▶ _Records contained in a dataset_
────

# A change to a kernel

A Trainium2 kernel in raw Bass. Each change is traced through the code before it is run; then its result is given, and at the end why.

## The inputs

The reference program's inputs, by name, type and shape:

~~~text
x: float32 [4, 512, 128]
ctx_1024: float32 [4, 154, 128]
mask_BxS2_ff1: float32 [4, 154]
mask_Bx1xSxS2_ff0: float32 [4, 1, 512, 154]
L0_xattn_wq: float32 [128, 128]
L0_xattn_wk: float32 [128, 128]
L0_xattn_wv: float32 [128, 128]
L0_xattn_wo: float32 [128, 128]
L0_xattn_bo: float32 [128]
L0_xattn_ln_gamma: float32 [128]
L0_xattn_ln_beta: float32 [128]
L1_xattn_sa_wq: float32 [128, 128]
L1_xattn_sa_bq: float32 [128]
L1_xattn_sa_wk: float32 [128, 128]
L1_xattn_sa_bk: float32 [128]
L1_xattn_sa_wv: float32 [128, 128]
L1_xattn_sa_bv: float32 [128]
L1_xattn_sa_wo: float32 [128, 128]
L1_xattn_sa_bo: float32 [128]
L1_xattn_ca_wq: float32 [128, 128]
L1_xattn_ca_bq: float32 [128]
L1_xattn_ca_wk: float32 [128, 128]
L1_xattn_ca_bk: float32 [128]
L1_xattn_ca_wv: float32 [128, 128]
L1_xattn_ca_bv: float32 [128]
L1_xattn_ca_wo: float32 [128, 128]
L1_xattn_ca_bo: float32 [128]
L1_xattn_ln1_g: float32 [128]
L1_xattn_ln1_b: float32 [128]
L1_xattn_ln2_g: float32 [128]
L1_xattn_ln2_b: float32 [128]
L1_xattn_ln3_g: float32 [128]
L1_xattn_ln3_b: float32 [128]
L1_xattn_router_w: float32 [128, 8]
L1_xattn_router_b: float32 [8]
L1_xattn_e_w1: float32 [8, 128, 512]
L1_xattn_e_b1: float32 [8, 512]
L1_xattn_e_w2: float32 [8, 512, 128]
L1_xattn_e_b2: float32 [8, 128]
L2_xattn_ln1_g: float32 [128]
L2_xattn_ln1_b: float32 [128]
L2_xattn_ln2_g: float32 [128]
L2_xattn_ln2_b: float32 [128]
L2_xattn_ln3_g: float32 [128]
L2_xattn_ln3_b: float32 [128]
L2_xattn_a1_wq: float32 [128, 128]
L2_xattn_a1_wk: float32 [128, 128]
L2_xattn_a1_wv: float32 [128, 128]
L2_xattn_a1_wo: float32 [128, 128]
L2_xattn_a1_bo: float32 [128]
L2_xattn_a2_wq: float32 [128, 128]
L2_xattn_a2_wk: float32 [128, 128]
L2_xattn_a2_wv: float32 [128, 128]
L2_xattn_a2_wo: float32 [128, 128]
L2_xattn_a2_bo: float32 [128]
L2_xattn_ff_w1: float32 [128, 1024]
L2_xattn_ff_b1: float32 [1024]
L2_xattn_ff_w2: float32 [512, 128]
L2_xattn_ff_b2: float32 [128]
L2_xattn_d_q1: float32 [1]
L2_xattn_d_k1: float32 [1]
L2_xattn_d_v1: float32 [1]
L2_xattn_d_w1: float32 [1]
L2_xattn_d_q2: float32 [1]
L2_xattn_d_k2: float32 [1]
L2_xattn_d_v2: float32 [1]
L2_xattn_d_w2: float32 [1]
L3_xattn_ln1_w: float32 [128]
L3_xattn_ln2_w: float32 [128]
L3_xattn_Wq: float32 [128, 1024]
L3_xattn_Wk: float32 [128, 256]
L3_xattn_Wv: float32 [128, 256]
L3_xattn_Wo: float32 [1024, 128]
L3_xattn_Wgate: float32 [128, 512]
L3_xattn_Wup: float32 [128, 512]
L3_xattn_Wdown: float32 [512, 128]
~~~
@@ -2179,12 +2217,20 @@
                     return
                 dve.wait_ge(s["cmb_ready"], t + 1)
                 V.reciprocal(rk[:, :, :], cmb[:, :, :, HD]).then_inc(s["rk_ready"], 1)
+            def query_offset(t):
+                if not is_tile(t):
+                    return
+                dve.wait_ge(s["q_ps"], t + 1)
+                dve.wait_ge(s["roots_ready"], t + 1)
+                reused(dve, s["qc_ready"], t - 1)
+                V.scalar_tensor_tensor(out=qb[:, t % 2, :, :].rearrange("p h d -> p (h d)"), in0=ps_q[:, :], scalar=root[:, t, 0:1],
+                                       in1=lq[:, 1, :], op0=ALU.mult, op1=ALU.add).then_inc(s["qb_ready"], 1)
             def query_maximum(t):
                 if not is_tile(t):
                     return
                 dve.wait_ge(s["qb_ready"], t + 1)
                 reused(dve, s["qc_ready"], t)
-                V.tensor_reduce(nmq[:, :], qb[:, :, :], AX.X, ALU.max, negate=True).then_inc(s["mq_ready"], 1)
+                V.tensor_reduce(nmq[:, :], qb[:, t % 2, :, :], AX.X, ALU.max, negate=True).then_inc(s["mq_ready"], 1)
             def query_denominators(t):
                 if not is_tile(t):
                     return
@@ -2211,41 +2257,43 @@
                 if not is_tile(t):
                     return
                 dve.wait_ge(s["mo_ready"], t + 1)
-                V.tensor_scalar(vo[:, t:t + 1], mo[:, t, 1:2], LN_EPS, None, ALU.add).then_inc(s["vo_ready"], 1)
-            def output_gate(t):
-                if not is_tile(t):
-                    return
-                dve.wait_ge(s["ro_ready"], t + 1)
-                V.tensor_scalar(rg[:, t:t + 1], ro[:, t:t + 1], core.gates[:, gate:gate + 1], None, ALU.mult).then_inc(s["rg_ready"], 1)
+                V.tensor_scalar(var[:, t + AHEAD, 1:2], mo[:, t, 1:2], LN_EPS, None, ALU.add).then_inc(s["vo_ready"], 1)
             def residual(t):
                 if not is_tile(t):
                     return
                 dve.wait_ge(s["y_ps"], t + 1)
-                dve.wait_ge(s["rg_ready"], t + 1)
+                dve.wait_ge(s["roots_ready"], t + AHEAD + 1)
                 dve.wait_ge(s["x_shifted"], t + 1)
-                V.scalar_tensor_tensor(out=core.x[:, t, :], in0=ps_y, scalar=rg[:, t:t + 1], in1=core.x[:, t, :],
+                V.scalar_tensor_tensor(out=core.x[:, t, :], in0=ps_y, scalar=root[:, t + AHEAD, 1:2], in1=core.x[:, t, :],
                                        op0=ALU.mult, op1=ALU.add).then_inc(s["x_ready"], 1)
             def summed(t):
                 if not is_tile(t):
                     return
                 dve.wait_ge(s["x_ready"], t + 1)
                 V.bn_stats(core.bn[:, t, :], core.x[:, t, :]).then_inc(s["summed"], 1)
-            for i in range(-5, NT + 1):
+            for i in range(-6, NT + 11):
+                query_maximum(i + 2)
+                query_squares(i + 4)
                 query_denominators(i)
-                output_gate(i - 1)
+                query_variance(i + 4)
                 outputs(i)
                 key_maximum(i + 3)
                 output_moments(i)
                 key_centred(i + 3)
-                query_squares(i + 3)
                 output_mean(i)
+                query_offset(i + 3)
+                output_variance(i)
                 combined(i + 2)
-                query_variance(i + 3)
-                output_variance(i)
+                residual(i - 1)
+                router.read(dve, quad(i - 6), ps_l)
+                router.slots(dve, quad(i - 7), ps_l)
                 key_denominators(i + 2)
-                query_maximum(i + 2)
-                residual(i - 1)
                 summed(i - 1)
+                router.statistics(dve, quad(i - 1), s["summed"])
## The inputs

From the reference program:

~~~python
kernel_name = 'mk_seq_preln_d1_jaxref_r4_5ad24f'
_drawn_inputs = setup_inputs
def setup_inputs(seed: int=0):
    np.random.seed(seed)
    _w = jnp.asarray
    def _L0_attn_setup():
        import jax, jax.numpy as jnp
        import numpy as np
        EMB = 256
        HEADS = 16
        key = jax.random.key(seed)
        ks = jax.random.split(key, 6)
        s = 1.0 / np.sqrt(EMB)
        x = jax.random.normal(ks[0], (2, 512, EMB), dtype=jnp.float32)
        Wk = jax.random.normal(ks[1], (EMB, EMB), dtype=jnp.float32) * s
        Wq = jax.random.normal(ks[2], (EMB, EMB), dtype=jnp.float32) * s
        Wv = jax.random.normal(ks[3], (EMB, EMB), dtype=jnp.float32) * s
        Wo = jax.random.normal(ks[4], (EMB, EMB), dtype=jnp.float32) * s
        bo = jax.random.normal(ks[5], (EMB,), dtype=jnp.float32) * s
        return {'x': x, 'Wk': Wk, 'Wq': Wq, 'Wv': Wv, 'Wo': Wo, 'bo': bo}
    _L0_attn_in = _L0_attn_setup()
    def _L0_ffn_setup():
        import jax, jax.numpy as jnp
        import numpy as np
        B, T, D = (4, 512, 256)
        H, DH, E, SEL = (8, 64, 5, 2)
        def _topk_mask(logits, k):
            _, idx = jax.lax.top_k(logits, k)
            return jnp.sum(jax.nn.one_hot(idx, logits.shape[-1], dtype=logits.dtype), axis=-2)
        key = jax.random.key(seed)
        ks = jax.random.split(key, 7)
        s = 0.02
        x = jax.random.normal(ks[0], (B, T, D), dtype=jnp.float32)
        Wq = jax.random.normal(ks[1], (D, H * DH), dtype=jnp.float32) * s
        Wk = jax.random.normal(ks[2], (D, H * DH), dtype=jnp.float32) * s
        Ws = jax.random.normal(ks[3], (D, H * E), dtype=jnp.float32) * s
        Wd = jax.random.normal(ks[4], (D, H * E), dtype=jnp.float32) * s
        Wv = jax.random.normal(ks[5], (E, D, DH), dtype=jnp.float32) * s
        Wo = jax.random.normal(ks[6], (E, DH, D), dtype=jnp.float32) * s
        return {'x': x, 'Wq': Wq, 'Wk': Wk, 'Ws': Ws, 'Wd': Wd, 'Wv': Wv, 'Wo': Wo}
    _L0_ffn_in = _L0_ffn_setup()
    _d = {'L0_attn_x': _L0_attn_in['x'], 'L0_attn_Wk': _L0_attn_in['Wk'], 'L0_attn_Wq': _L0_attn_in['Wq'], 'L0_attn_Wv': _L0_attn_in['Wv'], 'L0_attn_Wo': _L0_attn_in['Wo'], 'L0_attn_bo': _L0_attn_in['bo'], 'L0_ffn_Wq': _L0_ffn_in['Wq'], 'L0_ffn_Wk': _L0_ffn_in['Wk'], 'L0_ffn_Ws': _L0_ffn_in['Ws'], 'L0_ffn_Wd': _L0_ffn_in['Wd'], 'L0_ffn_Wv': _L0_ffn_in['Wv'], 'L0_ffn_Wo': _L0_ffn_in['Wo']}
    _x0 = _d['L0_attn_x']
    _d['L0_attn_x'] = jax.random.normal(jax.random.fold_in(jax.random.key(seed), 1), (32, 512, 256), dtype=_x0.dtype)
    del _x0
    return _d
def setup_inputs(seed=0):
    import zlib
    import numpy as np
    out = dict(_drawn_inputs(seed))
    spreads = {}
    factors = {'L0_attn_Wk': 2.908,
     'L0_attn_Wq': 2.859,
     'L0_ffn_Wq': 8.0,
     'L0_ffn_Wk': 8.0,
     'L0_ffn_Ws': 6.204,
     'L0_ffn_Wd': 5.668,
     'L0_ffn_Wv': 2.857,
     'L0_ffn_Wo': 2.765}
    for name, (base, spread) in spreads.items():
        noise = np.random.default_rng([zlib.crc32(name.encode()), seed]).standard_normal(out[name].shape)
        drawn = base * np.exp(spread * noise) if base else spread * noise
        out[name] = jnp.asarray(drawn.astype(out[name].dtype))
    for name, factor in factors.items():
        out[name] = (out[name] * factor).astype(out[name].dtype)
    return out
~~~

────

▶ _AIM OF THE EXERCISE_
Go through the data above and copy each line that holds the word "spreads".

▶ _RESPONSE BELOW_
    spreads = {}
    for name, (base, spread) in spreads.items():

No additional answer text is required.